Jesus and the Religious Rule Keepers

Then he said to them, “The Sabbath was made for man, not man for the Sabbath.
Mark 2:27 (NIV)

As a child, I did a lot of walking and playing outdoors with the kids in my neighborhood. The neighborhood around the 3100 block of Madison Avenue was pretty much a virtual playground for us. I still remember who lived in most of the houses on our block and several of the houses on the blocks around us. We knew all of the “shortcuts” between garages, through fences, and how to quickly both get to other places and to disappear in need. We also knew the quickest routes, by foot or bike, to the woods, creeks, and green spaces that surrounded our neighborhood.

As we would play tag, hide-and-seek, or walk to the woods, I can remember nonchalantly playing with whatever plant I happened to walk over or past. Dandelions could be turned into a woven bracelet, and their dead blooms could be blown to the wind as a natural form of confetti. The leaves from corn plants in people’s backyard gardens could be held tightly between your thumbs like a diaphragm and made to make the most unusual noises when you blew through the hole between your thumbs. Of course, apples, cherries, and other fruit could be picked as you walked by for a quick snack. If you could spot one, a four-leaf clover was always a must-grab for luck in our next game of Freeze Tag, T.V. Tag, or Kick-the-Can.

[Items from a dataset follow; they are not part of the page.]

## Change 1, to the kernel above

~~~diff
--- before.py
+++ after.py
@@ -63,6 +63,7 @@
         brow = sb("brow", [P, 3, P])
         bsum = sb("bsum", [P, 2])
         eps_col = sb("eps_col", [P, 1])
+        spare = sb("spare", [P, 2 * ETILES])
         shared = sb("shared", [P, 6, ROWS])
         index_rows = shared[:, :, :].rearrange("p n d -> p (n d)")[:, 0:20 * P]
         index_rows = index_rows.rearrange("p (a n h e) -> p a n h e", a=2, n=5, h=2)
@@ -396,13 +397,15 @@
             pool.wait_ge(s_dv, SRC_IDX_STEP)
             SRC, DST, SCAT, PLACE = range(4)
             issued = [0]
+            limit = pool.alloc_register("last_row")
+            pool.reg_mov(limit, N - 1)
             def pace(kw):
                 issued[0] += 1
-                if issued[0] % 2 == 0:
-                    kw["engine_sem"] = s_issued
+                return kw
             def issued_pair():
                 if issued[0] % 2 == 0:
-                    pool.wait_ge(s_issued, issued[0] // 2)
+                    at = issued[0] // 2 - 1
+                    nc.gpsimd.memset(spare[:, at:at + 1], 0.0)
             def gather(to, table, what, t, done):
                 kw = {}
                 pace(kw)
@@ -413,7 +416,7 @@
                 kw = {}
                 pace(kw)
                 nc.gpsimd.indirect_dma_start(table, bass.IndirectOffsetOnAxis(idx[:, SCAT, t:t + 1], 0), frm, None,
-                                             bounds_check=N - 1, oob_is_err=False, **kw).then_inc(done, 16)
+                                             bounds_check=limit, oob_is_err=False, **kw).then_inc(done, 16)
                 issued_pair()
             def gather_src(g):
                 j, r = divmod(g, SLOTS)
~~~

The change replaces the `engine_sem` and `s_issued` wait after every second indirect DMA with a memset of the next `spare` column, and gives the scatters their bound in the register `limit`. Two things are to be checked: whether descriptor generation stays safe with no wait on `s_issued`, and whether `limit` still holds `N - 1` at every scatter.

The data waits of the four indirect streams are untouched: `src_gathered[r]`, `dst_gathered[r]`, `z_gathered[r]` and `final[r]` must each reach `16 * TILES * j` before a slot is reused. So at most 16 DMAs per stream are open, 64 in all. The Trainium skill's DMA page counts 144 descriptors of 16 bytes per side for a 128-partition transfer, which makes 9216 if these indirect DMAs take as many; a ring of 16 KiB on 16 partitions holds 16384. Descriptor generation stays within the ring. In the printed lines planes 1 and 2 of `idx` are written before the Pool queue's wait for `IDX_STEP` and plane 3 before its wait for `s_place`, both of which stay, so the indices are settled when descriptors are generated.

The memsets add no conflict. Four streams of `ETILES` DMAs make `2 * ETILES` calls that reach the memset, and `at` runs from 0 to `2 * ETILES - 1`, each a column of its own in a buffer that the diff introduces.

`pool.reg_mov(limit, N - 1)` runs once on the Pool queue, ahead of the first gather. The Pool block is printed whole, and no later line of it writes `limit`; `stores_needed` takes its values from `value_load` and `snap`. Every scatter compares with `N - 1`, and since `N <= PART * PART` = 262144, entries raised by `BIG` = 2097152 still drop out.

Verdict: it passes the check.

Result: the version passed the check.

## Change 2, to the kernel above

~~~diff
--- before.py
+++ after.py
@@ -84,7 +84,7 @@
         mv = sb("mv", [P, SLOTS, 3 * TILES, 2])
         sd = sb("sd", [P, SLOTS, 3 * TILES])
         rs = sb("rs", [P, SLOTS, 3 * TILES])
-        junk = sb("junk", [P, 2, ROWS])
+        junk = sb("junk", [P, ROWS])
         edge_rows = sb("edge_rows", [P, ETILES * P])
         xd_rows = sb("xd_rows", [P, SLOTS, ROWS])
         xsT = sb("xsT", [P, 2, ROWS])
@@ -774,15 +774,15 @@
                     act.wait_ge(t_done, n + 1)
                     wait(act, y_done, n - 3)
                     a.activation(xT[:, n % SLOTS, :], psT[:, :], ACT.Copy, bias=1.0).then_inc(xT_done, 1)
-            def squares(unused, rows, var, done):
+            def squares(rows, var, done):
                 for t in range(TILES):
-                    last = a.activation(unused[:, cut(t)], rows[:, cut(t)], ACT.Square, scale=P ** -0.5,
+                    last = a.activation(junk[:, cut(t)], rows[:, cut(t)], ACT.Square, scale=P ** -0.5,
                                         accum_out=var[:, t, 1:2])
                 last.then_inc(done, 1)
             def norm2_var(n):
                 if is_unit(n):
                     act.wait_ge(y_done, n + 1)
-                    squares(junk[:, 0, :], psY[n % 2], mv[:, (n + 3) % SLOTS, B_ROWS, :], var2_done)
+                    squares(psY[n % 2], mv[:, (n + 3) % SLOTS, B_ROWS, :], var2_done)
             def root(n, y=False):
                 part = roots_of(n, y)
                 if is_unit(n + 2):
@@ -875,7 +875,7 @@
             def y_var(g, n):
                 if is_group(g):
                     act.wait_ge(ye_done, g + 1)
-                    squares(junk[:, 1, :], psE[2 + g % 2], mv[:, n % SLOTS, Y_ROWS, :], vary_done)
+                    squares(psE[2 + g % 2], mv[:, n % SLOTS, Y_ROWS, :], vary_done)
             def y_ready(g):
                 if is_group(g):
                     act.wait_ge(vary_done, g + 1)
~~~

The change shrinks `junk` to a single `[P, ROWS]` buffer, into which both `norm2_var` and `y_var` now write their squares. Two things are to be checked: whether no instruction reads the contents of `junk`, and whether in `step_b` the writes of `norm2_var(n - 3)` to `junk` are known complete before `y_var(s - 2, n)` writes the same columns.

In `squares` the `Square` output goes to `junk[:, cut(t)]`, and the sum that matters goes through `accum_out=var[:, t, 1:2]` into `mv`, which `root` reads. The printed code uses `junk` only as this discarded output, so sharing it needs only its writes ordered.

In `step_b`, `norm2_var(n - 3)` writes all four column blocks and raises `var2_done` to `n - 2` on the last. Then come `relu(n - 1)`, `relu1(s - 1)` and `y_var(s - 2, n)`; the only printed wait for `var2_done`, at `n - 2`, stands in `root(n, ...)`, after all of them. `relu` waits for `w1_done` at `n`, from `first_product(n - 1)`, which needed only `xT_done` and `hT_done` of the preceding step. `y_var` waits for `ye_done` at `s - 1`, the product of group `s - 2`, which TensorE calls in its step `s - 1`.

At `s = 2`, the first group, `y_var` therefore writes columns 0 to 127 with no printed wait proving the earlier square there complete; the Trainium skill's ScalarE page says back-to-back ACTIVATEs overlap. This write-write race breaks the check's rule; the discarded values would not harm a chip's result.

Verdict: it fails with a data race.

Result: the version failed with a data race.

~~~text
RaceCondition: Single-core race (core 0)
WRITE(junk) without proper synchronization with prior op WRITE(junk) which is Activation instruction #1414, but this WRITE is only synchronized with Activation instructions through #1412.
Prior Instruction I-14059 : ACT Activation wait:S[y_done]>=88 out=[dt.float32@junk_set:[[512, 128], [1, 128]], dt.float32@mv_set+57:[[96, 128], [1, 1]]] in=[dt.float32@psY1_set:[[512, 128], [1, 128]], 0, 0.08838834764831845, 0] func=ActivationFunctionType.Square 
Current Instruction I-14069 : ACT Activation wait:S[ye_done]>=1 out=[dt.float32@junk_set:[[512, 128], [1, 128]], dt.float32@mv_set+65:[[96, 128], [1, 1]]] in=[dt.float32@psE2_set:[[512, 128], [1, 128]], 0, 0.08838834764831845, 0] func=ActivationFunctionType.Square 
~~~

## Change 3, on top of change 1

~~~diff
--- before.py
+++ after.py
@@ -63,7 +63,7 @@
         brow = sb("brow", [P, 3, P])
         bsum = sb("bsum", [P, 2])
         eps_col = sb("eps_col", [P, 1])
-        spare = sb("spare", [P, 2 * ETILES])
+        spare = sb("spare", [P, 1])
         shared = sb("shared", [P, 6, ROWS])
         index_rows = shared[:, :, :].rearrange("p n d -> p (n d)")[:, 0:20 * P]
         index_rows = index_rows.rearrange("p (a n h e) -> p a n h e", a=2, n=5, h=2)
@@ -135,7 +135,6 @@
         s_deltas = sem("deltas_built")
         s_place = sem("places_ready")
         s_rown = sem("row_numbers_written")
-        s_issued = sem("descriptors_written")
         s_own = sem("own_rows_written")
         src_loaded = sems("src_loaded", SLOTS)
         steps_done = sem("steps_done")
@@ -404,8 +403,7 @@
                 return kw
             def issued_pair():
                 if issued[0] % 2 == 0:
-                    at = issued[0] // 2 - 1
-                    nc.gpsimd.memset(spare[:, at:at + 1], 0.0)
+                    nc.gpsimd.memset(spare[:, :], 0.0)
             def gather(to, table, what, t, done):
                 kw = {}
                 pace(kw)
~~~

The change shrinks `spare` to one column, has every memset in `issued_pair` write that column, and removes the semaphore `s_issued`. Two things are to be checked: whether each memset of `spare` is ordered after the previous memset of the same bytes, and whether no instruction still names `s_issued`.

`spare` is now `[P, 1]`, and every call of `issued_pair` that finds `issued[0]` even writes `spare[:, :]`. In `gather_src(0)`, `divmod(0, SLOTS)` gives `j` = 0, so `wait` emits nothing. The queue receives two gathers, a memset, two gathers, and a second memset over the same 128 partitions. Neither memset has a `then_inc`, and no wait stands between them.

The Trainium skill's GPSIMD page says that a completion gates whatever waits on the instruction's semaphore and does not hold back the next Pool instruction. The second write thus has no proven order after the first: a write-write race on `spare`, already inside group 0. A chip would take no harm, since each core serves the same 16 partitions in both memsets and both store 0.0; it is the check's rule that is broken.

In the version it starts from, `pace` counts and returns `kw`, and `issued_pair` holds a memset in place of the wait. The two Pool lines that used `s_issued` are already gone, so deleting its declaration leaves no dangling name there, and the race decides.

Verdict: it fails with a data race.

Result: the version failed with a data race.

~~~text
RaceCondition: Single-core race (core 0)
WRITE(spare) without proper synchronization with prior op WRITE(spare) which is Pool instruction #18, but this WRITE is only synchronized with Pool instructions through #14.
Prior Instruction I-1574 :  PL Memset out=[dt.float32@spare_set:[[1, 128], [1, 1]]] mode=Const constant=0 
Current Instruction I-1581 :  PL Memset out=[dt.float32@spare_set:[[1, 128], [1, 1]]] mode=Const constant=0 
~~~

What struck me in today’s chapter was the fact that, as Jesus and his followers were walking, “they began to pick some heads of grain.” Of course, they did. They were no different than me and my neighborhood friends as we walked through a neighbor’s yard. If you’re on a walk and you walk through a field your hands naturally reach out and caress the heads of grain to feel the softness across your hand. Your hand unconsciously closes around one and your fingers rub the grain loose from the head. You let the chaff fall from your palm or blow it like the natural confetti of a dandelion. You pop a grain into your mouth without thinking much of it. I learned as a child that interacting with creation as you walk through it is as natural as breathing.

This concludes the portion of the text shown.